Data excerpts:
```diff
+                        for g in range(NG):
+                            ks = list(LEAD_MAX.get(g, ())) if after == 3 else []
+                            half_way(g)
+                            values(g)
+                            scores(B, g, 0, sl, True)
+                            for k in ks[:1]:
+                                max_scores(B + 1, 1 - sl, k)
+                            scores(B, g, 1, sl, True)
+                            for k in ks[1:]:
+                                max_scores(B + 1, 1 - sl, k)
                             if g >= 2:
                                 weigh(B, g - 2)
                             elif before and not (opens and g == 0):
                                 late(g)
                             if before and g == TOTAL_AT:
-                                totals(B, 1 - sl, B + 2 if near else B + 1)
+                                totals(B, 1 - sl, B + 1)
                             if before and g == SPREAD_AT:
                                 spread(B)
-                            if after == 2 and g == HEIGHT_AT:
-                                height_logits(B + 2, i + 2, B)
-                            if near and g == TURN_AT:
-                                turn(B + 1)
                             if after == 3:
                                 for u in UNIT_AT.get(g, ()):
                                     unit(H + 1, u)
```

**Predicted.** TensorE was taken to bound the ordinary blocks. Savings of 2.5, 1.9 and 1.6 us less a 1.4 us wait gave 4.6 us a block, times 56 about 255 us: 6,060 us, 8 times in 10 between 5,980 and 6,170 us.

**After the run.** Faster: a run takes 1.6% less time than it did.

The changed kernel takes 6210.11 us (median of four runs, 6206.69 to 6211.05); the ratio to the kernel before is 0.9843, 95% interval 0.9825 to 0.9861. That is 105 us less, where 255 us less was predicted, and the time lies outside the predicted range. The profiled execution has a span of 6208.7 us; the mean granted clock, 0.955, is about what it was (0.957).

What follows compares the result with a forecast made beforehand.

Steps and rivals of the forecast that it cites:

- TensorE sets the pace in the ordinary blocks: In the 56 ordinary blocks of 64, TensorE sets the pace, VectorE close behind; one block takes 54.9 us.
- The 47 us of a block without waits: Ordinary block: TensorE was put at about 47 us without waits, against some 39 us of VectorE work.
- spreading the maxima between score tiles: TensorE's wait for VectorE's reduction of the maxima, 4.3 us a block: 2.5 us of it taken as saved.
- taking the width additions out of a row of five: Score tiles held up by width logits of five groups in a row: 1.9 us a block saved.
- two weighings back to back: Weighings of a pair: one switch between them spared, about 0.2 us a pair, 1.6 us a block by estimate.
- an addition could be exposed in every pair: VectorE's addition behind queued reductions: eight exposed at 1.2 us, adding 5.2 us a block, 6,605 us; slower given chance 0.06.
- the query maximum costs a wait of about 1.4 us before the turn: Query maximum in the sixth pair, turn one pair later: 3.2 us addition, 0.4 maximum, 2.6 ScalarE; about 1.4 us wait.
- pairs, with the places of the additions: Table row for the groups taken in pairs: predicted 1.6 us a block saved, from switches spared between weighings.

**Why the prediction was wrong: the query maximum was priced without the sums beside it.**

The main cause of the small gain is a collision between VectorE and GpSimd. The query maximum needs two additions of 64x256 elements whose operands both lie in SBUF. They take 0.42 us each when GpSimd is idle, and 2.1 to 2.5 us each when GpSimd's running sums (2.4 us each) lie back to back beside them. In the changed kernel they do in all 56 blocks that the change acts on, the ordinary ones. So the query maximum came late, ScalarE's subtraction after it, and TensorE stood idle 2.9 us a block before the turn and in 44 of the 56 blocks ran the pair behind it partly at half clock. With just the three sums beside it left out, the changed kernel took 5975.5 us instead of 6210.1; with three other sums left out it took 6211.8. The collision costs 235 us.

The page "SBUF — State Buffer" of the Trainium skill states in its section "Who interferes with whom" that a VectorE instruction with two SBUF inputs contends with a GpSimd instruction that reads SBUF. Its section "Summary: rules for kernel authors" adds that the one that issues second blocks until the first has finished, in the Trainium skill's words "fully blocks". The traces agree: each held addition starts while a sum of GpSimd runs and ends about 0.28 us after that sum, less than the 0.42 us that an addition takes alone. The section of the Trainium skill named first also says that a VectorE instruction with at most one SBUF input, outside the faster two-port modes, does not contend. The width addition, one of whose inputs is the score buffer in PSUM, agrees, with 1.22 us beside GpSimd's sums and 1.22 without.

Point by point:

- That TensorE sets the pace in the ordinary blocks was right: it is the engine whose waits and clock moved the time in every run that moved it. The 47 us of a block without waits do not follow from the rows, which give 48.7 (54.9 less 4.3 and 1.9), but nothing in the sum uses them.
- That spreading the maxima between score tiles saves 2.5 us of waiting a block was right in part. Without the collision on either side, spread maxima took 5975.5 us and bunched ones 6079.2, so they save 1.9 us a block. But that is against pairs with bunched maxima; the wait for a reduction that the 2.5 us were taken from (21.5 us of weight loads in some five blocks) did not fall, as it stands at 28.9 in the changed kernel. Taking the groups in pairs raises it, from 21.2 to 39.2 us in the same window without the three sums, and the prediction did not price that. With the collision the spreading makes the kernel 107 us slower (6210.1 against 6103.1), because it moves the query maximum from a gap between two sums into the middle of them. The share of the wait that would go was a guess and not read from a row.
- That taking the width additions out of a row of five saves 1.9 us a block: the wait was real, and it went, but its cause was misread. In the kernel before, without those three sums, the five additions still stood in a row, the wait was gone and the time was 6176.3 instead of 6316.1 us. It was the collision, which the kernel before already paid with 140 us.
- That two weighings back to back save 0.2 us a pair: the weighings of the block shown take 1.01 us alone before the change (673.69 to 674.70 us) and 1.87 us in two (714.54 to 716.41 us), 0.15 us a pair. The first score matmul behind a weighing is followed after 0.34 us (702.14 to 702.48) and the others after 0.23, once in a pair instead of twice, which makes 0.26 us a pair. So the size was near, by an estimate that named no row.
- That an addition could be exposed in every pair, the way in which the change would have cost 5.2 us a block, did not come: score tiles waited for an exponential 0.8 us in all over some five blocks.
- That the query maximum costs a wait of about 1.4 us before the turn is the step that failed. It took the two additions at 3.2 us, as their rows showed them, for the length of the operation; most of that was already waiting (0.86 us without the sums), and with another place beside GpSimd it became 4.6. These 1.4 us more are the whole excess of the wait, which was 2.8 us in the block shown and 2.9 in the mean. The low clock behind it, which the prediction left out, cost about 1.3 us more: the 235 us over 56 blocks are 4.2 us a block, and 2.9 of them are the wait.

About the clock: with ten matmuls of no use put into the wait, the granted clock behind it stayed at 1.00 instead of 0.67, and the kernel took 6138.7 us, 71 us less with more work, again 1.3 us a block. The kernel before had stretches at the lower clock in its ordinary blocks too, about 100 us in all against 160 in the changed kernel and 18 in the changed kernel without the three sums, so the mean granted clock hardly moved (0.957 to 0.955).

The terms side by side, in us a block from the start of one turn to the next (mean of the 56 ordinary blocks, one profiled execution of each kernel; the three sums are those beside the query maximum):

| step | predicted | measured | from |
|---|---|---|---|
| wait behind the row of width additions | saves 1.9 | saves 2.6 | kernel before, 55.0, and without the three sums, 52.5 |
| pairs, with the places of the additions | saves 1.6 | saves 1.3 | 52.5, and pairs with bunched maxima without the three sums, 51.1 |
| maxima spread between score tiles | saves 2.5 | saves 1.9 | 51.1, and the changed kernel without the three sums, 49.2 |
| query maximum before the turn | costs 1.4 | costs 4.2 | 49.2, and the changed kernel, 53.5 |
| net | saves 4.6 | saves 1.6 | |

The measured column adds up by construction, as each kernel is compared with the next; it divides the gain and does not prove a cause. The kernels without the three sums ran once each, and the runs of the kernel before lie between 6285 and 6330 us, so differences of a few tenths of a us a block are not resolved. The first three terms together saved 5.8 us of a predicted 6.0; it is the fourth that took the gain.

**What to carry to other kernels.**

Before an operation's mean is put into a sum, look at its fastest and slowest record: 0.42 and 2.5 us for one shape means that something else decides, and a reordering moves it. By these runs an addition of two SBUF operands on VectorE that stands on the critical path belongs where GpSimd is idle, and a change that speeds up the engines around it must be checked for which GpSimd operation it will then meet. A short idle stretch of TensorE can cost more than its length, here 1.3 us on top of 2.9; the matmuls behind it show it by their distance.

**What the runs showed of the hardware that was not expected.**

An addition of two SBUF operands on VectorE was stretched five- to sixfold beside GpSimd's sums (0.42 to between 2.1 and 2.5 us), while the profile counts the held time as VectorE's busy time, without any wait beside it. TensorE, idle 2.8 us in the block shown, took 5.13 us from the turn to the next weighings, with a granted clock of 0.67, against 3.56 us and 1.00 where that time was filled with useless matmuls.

Required action
Beginning at the line with "- an addition" and ending at the line with "- the query", reproduce each line of the data above exactly, and add no other lines.

The completed task
- an addition could be exposed in every pair: VectorE's addition behind queued reductions: eight exposed at 1.2 us, adding 5.2 us a block, 6,605 us; slower given chance 0.06.
- the query maximum costs a wait of about 1.4 us before the turn: Query maximum in the sixth pair, turn one pair later: 3.2 us addition, 0.4 maximum, 2.6 ScalarE; about 1.4 us wait.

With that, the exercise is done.